(Records from a data source)
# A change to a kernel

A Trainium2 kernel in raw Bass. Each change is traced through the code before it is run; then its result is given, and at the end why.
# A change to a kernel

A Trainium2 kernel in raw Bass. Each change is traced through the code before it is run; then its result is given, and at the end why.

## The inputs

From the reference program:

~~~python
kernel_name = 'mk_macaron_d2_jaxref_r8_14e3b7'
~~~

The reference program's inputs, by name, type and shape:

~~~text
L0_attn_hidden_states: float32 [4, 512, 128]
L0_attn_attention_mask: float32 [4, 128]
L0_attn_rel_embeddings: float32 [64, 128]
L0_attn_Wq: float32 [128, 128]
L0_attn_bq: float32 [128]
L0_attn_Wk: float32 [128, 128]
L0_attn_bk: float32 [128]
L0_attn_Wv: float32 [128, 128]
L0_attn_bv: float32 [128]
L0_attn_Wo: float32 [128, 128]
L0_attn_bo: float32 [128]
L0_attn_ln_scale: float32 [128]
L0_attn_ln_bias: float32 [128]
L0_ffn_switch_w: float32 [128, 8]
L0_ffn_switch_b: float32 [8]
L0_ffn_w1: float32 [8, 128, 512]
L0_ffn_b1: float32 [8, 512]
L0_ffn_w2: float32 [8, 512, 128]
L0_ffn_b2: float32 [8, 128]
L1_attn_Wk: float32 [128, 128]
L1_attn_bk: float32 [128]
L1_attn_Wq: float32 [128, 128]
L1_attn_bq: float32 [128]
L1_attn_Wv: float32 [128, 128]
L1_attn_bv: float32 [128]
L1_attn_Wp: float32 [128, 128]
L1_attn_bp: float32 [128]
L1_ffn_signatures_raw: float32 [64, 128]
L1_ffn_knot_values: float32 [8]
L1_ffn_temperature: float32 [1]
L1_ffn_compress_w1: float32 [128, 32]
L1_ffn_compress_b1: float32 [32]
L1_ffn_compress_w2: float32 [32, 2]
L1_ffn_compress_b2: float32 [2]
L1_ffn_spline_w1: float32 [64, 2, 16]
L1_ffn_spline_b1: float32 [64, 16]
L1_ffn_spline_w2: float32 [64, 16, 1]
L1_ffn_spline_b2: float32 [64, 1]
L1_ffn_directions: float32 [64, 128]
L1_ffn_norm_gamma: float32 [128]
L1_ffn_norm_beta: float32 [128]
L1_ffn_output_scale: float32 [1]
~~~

EXERCISE PROMPT: Both the first line of the data above and the line with "L1_attn_Wq: float32 [128, 128]" must be included; please return exactly those lines and the ones between them.

WRITTEN REPLY:
# A change to a kernel

A Trainium2 kernel in raw Bass. Each change is traced through the code before it is run; then its result is given, and at the end why.
# A change to a kernel

A Trainium2 kernel in raw Bass. Each change is traced through the code before it is run; then its result is given, and at the end why.

## The inputs

From the reference program:

~~~python
kernel_name = 'mk_macaron_d2_jaxref_r8_14e3b7'
~~~

The reference program's inputs, by name, type and shape:

~~~text
L0_attn_hidden_states: float32 [4, 512, 128]
L0_attn_attention_mask: float32 [4, 128]
L0_attn_rel_embeddings: float32 [64, 128]
L0_attn_Wq: float32 [128, 128]
L0_attn_bq: float32 [128]
L0_attn_Wk: float32 [128, 128]
L0_attn_bk: float32 [128]
L0_attn_Wv: float32 [128, 128]
L0_attn_bv: float32 [128]
L0_attn_Wo: float32 [128, 128]
L0_attn_bo: float32 [128]
L0_attn_ln_scale: float32 [128]
L0_attn_ln_bias: float32 [128]
L0_ffn_switch_w: float32 [128, 8]
L0_ffn_switch_b: float32 [8]
L0_ffn_w1: float32 [8, 128, 512]
L0_ffn_b1: float32 [8, 512]
L0_ffn_w2: float32 [8, 512, 128]
L0_ffn_b2: float32 [8, 128]
L1_attn_Wk: float32 [128, 128]
L1_attn_bk: float32 [128]
L1_attn_Wq: float32 [128, 128]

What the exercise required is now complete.